患者が治療を選択すると、PTSDの症状が最も改善する
心的外傷後ストレス障害(PTSD)のある個人は、薬物または治療法に関わらず、希望する治療法をランダムに処方されている人と比較して、改善の可能性が高くなります。
これは、ワシントン大学(UW)とケースウエスタンリザーブ大学の研究者が実施した新しい大規模臨床試験の結果です。
この研究は、 精神医学のアメリカジャーナル、退役軍人や性的暴力の生存者を含む慢性PTSDの200人の患者が関与しました。参加者の4分の3は女性でした。
この研究の目的は、治療過程における患者の好みが行動療法または選択的セロトニン再取り込み阻害薬の使用に影響を与えることができるかどうかを測定することでした。これは、PTSDに処方されることが多い抗うつ薬の一種です。
調査結果は、両方の薬物療法(この場合はセルトラリン(ブランド名Zoloft))と長期暴露として知られている特定の治療法が、治療中のPTSD症状の軽減にそれぞれ効果があり、少なくとも2年後に改善が維持されたことを示しています。

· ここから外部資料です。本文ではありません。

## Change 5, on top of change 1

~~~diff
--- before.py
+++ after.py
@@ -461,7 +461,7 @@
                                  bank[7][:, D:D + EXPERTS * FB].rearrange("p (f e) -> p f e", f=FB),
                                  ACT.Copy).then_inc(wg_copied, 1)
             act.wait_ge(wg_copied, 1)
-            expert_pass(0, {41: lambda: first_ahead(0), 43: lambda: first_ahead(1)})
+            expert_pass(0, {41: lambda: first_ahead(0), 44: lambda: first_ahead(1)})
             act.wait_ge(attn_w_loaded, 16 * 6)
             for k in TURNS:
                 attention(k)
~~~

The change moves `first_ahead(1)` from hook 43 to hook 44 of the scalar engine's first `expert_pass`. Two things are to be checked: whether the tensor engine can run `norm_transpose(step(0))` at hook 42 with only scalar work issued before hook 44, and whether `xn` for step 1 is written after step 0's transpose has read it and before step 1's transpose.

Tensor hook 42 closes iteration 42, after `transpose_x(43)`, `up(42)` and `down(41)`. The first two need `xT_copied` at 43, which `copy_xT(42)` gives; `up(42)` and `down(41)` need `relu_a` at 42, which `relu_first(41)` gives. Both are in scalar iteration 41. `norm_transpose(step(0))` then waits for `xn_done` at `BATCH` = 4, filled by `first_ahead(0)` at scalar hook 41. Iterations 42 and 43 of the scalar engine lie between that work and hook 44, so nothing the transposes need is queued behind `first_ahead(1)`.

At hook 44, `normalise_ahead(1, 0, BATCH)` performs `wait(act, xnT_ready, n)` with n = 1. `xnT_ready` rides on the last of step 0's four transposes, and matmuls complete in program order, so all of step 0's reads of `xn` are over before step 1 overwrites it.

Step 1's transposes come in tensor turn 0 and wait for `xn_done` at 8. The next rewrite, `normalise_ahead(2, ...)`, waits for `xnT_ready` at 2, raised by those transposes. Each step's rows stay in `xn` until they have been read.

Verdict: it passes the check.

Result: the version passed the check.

しかし、治療の選択を受けた患者は、治療プログラムに固執する可能性が高く、症状の大幅な軽減を示し、時間の経過とともにPTSD診断を失うことさえありました。
「どのような形のヘルスケアでも、プロバイダーから推奨を受けた場合、患者は問題に対処するためのアプローチの選択肢を与えられる場合と与えられない場合があります」と、UWの心理学教授であるLori Zoellner博士は述べています。 Center for Anxiety&Traumatic Stressのディレクター。
「この研究は、長期暴露とセルトラリンの両方がエビデンスに基づくPTSD治療の優れた選択肢であり、情報に基づいた選択を行うための情報を提供することで長期的な結果が向上することを示唆しています。」
研究の初めに、すべての参加者は2つの選択肢の間の治療の好みを表明しました:投薬または10週間の治療。研究は二重に無作為化されました。つまり、参加者は、彼らが好ましい治療を受けたグループか、どちらか一方の治療プログラムに無作為に割り当てられたグループにランダムに割り当てられました。
すべての参加者は、PTSDの症状について臨床医によって評価され、3か月後、6か月後、12か月後、24か月前に、感情と行動の自己報告が行われました。
質問されたところ、参加者の61%が長期暴露療法を好むと述べました。このタイプのカウンセリングは、PTSDの治療によく使用されます。これは、トラウマの記憶とトラウマのリマインダーに繰り返しアプローチすることで、患者に何が起こったかについて話し、対処戦略を学び、自分の考えや感情を探るよう促すためです。
長期暴露療法を受けた参加者のうち、治療終了後2年で70%近くがPTSD診断を受けていないと判断されたのに対し、フォローアップを通じて薬物セルトラリンを開始していた患者の55%でした。
Zoellner氏は、薬物療法は時間と労力がかかるため、心理療法と比較することはまれであると説明しました。この場合、治療はわずかな優位性を示しましたが、両方の治療にはプラスの効果がありました。
「両方の介入で症状が軽減する場合、患者の反応が異なるため、違いを検出するのが困難なことがよくあります。この研究は、長期暴露とセルトラリンの両方が、PTSDと関連する症状を軽減するために、一般的に大きく、臨床的に意味のある効果を提供することを示しました。 「PTSDの長期曝露心理療法は、PTSDの治療にとって、セルトラリンと同等かそれ以上の効果があります。」
しかし、治療の好みを考慮に入れると、結果はより劇的でした。治療を望んで受けた人のうち、74%が2年後にPTSD診断を失っていました。治療を選択したが、代わりに薬物療法を受けた人々のうち、2年後にPTSDフリーであったのは37%にすぎなかった。
患者が好ましい治療コースを受けたかどうかは、彼らのコミットメントに直接影響を与えるように見えました:望ましい方法と「一致した」患者のほぼ75%は完全な治療プログラムを完了しましたが、「不一致」した患者の半分以上は治療法はその治療過程を完了しませんでした。
性的暴力のすべての生存者がPTSDやうつ病を持っているわけではない、とZoellnerは指摘しましたが、短期療法や薬物療法が有意な長期的利益をもたらすことができることを知らない人もいます。
治療での患者の選択は、成功率が高いだけでなく、救急診察や入院などのケアが減り、休業時間の短縮などの間接的な節約という形で、費用も節約されます。